EXERCISE AIM: Find the line containing "of the span |" in the entries below. Restate it and each line after it, word for word, up to and including the line containing "### Its profile".

SOURCE DATA:
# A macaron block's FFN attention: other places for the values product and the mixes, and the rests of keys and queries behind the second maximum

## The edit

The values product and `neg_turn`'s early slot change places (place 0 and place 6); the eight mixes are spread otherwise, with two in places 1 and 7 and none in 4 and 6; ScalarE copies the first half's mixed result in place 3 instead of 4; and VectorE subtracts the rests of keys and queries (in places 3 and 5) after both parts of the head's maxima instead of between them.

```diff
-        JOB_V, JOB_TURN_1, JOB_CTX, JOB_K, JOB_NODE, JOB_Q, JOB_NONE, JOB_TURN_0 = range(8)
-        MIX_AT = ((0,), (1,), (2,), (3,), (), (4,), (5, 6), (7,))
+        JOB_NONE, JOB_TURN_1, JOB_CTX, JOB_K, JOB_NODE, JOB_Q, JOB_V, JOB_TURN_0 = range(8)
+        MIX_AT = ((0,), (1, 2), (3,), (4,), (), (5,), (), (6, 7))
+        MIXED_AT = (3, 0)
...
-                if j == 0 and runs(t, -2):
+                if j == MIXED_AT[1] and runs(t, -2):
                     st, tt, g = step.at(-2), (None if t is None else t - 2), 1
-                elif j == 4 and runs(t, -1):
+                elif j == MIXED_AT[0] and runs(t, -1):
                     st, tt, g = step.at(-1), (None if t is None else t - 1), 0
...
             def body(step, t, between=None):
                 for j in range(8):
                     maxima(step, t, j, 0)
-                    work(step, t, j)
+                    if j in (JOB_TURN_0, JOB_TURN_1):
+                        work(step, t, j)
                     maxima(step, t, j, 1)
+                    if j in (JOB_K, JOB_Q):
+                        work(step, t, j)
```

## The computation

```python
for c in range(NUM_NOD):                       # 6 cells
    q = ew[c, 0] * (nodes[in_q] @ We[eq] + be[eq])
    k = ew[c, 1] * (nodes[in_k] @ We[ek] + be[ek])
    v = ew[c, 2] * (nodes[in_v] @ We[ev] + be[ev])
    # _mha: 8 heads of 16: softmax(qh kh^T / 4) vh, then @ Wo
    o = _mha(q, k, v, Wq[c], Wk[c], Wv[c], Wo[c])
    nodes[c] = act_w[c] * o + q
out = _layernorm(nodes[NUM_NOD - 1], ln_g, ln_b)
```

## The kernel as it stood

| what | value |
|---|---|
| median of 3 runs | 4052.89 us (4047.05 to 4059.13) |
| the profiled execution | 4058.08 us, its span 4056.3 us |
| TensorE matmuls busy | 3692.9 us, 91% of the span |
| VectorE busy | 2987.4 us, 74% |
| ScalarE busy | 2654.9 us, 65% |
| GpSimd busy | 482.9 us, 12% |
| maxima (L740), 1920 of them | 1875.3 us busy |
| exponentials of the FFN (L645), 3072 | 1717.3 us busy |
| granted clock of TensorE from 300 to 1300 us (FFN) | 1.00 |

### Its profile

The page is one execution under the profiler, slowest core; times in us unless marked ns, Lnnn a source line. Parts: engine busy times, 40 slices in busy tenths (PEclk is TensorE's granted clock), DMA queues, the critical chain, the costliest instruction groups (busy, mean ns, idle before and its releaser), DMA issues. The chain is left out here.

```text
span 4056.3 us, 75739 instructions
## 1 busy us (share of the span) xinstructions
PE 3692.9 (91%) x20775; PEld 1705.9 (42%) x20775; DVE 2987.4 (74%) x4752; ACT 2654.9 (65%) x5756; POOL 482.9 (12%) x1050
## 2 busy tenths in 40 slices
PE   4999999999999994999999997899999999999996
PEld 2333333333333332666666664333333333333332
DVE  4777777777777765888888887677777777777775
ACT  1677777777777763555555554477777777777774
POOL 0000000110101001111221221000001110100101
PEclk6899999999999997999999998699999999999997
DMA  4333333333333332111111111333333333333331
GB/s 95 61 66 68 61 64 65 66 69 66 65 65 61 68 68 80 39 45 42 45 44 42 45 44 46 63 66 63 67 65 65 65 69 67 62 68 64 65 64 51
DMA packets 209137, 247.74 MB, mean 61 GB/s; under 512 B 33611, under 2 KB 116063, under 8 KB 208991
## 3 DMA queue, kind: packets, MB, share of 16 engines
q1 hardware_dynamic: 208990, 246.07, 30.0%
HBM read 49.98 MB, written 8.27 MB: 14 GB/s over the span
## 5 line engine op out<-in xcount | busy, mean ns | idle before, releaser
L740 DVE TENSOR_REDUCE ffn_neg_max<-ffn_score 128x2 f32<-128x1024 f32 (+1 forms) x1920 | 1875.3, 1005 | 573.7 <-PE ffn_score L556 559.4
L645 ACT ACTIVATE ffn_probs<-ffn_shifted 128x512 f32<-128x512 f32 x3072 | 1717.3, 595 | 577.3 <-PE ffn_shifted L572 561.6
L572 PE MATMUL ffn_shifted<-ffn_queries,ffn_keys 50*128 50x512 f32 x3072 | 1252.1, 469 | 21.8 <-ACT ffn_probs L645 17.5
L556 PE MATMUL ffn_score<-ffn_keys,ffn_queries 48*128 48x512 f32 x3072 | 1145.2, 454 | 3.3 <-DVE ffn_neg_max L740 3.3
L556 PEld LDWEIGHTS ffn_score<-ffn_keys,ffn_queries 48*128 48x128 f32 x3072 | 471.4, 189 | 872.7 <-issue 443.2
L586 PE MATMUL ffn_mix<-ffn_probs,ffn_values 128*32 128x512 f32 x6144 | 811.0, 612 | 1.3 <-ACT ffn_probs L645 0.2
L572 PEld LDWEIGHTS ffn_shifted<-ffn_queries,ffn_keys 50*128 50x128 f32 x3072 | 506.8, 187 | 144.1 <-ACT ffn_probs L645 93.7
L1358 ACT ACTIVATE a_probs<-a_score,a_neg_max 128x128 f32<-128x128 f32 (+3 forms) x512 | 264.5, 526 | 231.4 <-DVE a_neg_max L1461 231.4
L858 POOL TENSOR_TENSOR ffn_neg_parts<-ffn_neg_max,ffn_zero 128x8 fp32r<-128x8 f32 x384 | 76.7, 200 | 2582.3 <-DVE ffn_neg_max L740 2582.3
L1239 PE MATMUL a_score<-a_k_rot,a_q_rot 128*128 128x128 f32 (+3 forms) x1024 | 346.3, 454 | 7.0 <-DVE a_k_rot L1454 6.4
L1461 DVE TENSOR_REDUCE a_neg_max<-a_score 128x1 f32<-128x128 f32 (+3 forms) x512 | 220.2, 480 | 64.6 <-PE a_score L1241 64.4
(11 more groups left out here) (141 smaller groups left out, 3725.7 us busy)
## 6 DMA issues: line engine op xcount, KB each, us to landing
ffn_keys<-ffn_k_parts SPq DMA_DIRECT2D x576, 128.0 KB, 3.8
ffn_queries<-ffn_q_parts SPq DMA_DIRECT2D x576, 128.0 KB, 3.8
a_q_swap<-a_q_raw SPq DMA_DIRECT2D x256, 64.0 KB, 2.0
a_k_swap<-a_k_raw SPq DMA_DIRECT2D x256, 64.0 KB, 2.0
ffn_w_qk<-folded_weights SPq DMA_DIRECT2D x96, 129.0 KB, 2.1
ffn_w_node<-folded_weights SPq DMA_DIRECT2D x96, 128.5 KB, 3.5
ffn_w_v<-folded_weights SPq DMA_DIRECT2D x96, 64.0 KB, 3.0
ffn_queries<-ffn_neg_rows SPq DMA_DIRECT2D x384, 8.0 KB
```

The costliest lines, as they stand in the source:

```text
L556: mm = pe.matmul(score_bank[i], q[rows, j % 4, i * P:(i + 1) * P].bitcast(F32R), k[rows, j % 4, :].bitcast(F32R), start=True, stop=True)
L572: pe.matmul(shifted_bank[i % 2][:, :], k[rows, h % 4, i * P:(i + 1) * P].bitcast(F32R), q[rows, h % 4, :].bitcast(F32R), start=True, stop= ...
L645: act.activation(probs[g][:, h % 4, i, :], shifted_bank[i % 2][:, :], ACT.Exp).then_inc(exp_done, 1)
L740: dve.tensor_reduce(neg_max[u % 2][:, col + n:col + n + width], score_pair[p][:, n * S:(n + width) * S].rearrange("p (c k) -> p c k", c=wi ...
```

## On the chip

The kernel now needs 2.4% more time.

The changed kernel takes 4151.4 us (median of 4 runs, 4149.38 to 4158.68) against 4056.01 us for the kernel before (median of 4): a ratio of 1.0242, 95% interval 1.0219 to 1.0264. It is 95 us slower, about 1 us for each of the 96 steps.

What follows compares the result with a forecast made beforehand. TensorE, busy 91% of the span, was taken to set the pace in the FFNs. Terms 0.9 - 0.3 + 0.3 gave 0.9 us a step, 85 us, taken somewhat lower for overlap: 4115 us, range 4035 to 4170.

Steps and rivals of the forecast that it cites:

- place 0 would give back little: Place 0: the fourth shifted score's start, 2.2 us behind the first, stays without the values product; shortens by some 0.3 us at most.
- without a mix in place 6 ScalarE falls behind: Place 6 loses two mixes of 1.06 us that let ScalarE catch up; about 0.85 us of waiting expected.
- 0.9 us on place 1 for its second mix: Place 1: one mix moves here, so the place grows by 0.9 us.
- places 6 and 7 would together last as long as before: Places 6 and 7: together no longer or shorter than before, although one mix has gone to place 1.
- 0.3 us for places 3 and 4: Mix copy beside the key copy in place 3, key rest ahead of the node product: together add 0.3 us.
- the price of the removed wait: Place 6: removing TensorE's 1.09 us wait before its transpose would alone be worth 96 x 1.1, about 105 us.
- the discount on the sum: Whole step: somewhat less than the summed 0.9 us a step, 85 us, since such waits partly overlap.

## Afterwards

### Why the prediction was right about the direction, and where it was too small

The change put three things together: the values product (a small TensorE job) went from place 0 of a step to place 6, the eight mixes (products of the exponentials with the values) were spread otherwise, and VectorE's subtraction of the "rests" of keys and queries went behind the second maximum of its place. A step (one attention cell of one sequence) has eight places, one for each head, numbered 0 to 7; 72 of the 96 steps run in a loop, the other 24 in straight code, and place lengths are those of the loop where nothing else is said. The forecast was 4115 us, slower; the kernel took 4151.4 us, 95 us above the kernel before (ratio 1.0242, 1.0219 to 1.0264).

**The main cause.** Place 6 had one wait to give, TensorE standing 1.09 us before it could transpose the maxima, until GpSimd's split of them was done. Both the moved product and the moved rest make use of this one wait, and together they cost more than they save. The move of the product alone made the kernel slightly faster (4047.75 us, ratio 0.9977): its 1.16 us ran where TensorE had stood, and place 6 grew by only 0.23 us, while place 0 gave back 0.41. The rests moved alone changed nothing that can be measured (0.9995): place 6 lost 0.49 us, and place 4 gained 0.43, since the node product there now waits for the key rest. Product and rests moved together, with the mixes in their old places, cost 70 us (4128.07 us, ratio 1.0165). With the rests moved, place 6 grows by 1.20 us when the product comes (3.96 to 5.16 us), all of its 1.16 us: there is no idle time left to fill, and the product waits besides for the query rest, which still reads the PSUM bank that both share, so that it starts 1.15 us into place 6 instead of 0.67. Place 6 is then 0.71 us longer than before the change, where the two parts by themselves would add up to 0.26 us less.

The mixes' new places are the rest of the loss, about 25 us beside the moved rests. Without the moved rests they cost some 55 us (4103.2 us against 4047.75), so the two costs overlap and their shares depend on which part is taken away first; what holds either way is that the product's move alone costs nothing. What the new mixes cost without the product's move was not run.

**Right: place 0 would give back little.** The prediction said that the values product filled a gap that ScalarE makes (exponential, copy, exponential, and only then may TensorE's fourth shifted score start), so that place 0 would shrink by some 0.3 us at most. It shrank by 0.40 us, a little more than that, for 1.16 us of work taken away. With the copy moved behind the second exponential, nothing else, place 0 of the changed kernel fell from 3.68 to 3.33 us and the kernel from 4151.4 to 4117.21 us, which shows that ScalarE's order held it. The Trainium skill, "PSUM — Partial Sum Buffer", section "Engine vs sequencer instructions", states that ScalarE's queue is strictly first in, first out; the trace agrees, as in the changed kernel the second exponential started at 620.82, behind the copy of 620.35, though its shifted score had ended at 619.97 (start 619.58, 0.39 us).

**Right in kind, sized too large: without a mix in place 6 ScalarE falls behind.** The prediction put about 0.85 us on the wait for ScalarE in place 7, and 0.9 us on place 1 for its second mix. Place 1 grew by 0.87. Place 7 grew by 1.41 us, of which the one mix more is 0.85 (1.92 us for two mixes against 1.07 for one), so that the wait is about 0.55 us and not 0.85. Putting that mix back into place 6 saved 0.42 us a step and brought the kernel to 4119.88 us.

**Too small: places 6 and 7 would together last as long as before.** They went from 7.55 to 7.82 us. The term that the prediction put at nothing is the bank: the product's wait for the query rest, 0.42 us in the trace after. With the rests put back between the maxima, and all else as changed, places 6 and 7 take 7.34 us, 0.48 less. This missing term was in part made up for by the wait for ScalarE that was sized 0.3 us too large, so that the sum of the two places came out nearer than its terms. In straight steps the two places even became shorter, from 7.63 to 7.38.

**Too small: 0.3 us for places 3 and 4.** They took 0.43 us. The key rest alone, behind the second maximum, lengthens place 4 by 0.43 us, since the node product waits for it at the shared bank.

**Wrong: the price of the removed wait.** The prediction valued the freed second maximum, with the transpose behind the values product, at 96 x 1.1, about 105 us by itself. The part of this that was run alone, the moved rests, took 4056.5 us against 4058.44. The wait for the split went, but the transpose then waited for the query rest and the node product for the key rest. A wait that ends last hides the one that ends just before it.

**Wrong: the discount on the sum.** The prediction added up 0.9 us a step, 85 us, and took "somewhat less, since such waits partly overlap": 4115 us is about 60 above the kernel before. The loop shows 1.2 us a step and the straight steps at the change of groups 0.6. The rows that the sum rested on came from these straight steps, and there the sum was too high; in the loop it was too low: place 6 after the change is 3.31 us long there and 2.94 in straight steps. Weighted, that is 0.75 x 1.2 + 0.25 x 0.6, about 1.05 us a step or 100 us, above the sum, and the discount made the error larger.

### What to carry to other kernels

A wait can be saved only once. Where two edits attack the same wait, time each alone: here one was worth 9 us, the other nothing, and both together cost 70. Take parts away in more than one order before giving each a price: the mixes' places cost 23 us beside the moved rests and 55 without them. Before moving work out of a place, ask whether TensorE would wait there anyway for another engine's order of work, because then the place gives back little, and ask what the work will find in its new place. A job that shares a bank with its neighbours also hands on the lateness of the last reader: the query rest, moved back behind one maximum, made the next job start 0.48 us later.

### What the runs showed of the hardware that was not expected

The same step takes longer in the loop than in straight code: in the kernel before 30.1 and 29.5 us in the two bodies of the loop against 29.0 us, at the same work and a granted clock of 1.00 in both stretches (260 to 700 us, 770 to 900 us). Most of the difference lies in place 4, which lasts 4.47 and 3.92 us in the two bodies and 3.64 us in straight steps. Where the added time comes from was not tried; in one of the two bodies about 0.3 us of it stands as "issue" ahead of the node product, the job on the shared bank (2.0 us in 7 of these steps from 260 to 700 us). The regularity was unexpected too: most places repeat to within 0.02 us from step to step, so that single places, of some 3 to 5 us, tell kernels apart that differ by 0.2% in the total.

SOLUTION TO THIS EXERCISE:
| TensorE matmuls busy | 3692.9 us, 91% of the span |
| VectorE busy | 2987.4 us, 74% |
| ScalarE busy | 2654.9 us, 65% |
| GpSimd busy | 482.9 us, 12% |
| maxima (L740), 1920 of them | 1875.3 us busy |
| exponentials of the FFN (L645), 3072 | 1717.3 us busy |
| granted clock of TensorE from 300 to 1300 us (FFN) | 1.00 |

### Its profile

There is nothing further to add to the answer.